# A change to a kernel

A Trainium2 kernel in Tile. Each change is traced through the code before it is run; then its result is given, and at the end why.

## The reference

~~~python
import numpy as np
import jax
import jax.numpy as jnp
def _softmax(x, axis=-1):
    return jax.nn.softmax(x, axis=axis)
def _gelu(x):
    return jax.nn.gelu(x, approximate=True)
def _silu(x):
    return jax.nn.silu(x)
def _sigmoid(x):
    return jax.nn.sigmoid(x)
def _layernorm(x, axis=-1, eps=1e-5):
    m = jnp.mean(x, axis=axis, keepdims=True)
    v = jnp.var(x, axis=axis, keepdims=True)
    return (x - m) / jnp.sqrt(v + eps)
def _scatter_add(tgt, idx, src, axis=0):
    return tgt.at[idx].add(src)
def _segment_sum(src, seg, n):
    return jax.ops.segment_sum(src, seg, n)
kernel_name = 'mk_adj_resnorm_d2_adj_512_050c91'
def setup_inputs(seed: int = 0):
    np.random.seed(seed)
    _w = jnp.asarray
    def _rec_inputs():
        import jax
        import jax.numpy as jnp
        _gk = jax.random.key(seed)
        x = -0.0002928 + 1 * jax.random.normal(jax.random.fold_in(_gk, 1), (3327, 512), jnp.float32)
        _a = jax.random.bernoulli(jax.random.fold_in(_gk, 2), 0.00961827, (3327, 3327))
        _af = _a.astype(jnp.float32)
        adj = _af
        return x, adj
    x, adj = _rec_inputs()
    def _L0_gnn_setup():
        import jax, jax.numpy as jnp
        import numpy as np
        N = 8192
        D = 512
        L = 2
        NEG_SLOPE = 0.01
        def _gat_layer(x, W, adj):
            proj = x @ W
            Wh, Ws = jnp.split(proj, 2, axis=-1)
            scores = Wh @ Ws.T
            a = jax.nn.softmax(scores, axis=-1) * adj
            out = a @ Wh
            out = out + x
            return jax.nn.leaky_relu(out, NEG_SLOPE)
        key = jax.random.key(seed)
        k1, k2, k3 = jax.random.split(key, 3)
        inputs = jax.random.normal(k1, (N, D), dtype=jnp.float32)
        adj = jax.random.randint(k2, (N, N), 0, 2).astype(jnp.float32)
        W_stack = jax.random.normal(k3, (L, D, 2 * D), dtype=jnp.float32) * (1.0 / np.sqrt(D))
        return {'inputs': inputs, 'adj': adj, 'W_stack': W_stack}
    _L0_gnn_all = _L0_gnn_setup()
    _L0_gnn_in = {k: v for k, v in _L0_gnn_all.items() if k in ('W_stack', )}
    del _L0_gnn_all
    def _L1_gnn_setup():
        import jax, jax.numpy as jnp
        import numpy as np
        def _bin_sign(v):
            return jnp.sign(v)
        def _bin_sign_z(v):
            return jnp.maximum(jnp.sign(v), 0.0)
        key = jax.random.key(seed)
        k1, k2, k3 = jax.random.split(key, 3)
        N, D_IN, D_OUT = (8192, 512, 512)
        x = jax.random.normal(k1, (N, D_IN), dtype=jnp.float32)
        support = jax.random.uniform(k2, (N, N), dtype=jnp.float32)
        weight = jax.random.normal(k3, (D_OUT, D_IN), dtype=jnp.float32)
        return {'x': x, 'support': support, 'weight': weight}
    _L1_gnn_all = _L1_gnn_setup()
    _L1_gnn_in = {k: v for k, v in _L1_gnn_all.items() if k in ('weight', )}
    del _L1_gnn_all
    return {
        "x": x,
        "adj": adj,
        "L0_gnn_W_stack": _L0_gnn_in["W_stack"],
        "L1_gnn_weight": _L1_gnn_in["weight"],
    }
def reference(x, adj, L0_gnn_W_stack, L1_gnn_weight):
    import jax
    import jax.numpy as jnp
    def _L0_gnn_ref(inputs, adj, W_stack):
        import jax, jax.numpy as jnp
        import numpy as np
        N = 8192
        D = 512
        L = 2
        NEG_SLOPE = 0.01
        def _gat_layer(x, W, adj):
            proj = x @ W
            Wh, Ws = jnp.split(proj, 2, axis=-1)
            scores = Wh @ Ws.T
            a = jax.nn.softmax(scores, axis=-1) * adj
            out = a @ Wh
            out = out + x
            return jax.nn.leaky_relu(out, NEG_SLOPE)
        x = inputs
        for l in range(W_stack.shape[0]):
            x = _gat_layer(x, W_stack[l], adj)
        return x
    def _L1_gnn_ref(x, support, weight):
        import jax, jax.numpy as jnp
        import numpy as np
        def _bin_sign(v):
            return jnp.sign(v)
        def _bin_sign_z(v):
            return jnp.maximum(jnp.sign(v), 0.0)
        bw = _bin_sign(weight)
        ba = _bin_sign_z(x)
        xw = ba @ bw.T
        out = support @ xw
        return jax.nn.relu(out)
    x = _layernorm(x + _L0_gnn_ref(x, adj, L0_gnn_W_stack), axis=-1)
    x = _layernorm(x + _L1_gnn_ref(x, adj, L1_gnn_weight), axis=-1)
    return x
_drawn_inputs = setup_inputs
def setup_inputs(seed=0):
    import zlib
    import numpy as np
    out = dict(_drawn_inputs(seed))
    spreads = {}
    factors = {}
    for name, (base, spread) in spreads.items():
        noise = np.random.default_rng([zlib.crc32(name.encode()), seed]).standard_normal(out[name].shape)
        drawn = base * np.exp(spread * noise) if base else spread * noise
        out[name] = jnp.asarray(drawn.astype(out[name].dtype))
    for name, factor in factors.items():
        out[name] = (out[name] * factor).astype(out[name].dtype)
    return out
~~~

^^^^^^^^

» **What to do**:
A verbatim copy of the listing above, starting from the line with "bw = _bin_sign(weight)" and running to its last line, is the only output needed.

» **Answer for the task**:
        bw = _bin_sign(weight)
        ba = _bin_sign_z(x)
        xw = ba @ bw.T
        out = support @ xw
        return jax.nn.relu(out)
    x = _layernorm(x + _L0_gnn_ref(x, adj, L0_gnn_W_stack), axis=-1)
    x = _layernorm(x + _L1_gnn_ref(x, adj, L1_gnn_weight), axis=-1)
    return x
_drawn_inputs = setup_inputs
def setup_inputs(seed=0):
    import zlib
    import numpy as np
    out = dict(_drawn_inputs(seed))
    spreads = {}
    factors = {}
    for name, (base, spread) in spreads.items():
        noise = np.random.default_rng([zlib.crc32(name.encode()), seed]).standard_normal(out[name].shape)
        drawn = base * np.exp(spread * noise) if base else spread * noise
        out[name] = jnp.asarray(drawn.astype(out[name].dtype))
    for name, factor in factors.items():
        out[name] = (out[name] * factor).astype(out[name].dtype)
    return out
~~~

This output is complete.